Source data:
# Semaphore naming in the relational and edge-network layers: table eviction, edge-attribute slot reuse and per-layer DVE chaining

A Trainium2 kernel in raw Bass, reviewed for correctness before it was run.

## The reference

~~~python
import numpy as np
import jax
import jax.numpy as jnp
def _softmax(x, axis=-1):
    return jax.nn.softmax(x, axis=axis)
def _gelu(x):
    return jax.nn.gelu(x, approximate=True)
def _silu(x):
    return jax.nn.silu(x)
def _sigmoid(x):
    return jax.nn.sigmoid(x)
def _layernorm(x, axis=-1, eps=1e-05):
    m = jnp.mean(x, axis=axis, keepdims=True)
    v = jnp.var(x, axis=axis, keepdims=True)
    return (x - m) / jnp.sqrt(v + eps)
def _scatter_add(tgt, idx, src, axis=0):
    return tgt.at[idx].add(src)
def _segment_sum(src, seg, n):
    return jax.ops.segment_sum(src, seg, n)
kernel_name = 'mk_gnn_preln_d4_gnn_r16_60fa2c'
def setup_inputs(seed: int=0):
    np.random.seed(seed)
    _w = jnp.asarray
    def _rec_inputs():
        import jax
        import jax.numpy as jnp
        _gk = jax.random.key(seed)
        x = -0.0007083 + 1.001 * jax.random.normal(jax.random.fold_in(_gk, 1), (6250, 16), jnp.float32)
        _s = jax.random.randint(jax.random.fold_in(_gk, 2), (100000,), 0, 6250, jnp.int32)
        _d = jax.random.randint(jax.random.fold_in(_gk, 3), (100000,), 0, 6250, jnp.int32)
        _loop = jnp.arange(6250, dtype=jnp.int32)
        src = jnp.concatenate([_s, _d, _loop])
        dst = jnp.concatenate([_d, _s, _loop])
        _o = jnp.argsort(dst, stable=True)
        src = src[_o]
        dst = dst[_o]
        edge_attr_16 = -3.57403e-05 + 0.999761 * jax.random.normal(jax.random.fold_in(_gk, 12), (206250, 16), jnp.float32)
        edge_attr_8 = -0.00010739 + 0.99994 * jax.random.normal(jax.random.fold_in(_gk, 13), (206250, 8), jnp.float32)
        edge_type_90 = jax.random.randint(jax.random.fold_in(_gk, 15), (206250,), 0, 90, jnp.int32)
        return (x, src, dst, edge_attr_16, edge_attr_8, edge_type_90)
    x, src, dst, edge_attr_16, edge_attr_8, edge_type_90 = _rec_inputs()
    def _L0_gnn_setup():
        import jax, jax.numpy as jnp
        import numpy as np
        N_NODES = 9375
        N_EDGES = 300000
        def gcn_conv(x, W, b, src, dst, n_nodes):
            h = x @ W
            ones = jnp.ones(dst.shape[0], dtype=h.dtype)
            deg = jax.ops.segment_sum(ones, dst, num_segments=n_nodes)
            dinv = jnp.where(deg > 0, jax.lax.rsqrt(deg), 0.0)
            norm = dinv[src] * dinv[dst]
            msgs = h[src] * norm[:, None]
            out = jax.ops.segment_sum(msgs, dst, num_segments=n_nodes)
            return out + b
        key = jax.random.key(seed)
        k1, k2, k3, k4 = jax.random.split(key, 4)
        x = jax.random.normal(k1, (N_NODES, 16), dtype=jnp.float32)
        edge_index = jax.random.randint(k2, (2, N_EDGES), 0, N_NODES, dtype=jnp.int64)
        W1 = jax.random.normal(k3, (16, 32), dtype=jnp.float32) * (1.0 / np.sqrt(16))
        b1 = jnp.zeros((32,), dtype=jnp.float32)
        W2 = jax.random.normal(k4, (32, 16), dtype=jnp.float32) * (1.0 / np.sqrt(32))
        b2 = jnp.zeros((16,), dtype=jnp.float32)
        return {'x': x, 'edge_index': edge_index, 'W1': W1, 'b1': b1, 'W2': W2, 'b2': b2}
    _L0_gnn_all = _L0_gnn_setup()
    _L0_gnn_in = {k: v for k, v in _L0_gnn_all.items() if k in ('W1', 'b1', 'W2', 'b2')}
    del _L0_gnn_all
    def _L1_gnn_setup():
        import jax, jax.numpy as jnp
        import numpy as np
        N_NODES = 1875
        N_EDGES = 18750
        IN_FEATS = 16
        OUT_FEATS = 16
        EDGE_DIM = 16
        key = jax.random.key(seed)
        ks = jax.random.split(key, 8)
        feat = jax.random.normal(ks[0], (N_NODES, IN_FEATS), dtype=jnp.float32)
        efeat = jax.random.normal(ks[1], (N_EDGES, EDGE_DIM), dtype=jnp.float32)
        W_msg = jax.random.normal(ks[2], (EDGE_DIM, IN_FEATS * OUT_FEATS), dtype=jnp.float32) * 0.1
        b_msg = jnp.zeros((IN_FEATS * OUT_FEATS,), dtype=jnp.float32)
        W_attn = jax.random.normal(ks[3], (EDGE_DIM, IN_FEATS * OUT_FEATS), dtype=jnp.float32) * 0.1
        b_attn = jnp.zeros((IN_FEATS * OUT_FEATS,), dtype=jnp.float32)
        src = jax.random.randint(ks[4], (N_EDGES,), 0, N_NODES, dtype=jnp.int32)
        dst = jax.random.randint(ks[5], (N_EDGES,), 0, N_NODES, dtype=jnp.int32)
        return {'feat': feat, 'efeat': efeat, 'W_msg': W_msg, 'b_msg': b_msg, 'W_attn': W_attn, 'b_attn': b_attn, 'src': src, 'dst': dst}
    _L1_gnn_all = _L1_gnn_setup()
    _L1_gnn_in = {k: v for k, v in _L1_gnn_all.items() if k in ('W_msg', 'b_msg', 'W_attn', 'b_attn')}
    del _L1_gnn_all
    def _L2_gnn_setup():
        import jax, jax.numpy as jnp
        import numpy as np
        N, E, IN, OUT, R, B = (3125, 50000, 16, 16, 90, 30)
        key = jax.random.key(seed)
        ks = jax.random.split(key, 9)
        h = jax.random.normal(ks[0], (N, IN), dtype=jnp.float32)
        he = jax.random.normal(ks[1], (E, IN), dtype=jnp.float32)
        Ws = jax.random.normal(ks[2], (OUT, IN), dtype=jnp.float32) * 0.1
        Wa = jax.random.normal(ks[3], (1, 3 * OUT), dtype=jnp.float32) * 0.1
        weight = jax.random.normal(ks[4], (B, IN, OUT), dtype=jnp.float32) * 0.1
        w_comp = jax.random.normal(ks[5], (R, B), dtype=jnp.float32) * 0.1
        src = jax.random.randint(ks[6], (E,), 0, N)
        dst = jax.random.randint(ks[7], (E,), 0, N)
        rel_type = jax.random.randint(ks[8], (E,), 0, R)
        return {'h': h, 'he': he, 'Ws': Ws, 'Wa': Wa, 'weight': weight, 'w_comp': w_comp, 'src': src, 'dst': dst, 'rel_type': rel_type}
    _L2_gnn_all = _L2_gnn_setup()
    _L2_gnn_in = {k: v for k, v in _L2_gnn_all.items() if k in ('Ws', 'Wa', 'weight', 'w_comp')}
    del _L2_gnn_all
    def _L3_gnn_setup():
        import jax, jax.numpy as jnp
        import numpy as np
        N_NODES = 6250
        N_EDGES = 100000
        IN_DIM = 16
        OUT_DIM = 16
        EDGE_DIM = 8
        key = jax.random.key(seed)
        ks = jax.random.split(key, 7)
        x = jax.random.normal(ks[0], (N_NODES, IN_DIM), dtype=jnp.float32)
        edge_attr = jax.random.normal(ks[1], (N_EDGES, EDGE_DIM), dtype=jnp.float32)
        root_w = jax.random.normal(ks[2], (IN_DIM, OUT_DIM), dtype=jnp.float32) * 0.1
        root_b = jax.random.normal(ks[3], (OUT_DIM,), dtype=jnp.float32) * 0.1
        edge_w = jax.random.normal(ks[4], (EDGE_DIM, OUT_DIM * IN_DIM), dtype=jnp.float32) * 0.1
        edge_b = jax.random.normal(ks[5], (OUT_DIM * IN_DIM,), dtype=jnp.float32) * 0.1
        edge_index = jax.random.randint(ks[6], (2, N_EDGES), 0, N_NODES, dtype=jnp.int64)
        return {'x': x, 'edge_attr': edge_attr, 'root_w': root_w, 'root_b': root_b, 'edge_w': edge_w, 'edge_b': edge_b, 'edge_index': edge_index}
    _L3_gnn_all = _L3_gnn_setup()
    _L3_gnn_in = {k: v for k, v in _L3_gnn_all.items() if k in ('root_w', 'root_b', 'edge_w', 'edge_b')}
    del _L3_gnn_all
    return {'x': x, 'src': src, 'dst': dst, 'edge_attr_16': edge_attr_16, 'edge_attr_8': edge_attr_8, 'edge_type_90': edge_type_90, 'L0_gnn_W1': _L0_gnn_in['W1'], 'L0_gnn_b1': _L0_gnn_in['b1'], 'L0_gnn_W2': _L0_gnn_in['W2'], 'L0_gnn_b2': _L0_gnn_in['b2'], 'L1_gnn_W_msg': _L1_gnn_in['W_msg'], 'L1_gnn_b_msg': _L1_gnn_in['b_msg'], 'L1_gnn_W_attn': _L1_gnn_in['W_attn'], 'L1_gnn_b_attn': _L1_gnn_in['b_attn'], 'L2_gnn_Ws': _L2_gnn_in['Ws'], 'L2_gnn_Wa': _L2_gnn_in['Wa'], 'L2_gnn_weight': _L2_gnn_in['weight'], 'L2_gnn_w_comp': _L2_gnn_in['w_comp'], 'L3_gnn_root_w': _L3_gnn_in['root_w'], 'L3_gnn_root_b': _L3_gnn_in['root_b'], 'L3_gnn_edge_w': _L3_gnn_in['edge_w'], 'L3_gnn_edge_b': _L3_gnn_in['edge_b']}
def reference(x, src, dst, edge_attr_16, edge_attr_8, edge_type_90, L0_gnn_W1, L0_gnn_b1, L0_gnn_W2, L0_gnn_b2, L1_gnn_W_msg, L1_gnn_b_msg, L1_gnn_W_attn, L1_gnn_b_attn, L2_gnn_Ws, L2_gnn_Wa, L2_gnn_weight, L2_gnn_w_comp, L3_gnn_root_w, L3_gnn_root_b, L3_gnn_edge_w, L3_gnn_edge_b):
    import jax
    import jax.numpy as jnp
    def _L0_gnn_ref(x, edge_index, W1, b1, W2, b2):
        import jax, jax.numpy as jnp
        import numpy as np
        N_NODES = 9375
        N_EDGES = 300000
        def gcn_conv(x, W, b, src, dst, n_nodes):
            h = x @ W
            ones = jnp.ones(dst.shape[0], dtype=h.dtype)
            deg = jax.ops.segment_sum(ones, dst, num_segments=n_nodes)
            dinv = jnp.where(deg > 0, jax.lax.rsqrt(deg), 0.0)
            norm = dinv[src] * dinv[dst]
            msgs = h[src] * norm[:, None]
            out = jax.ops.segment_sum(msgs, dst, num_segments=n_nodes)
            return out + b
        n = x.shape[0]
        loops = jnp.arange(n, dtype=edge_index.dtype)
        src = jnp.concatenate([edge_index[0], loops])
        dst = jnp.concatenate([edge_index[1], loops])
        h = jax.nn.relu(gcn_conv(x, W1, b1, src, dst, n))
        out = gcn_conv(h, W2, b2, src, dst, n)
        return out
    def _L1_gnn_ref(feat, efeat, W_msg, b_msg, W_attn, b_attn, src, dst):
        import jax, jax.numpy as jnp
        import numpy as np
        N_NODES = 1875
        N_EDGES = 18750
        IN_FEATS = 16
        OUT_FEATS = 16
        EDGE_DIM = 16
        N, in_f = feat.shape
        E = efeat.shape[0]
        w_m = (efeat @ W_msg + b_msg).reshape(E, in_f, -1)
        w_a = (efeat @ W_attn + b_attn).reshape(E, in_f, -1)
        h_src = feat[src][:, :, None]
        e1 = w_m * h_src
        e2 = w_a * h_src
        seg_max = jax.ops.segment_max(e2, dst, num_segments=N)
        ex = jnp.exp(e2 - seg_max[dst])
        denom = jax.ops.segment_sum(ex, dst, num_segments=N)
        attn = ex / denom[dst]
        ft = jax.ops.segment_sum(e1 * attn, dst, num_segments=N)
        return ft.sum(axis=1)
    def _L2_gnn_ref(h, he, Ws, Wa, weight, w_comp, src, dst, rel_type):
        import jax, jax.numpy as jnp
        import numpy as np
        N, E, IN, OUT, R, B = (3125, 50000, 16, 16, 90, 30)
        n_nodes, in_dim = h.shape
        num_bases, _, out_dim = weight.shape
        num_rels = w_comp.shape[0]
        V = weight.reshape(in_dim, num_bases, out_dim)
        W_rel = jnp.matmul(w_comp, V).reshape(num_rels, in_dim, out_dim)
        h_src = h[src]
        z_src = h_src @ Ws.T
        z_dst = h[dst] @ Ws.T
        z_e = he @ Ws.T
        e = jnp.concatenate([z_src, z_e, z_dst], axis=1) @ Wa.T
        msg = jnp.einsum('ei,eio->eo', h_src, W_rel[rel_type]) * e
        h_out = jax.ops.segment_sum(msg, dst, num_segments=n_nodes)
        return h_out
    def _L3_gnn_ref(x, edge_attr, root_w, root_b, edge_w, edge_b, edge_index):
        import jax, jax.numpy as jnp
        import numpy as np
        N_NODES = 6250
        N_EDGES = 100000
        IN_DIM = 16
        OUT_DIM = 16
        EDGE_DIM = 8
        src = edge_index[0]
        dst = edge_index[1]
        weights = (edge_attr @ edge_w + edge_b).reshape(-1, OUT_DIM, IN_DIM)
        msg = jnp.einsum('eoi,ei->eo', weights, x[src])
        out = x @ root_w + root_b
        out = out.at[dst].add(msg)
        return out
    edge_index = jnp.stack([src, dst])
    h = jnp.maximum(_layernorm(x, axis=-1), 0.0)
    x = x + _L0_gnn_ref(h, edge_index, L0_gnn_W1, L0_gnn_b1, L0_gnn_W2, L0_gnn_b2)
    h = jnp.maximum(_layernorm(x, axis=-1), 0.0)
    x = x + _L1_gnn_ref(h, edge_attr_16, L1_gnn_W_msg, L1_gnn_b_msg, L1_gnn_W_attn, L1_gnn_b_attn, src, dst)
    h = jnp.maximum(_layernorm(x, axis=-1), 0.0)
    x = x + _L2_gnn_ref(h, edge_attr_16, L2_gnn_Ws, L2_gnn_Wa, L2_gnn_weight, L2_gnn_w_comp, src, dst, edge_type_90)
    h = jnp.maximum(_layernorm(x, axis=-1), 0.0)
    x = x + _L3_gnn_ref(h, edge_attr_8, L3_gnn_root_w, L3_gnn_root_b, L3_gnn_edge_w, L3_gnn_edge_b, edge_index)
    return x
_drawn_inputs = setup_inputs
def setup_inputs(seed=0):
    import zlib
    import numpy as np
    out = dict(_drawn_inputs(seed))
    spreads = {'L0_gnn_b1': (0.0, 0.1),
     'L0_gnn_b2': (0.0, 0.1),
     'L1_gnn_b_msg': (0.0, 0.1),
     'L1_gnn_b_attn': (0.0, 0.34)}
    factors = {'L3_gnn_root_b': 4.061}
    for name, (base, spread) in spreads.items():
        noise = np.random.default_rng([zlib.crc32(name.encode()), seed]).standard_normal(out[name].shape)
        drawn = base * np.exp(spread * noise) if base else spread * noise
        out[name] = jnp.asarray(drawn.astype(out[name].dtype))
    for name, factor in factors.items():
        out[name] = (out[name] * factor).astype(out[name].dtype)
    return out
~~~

# Problem
Copy each line from the entries above that has the word "True" in it.

# Response to this task
    return jax.nn.gelu(x, approximate=True)
    m = jnp.mean(x, axis=axis, keepdims=True)
    v = jnp.var(x, axis=axis, keepdims=True)
        _o = jnp.argsort(dst, stable=True)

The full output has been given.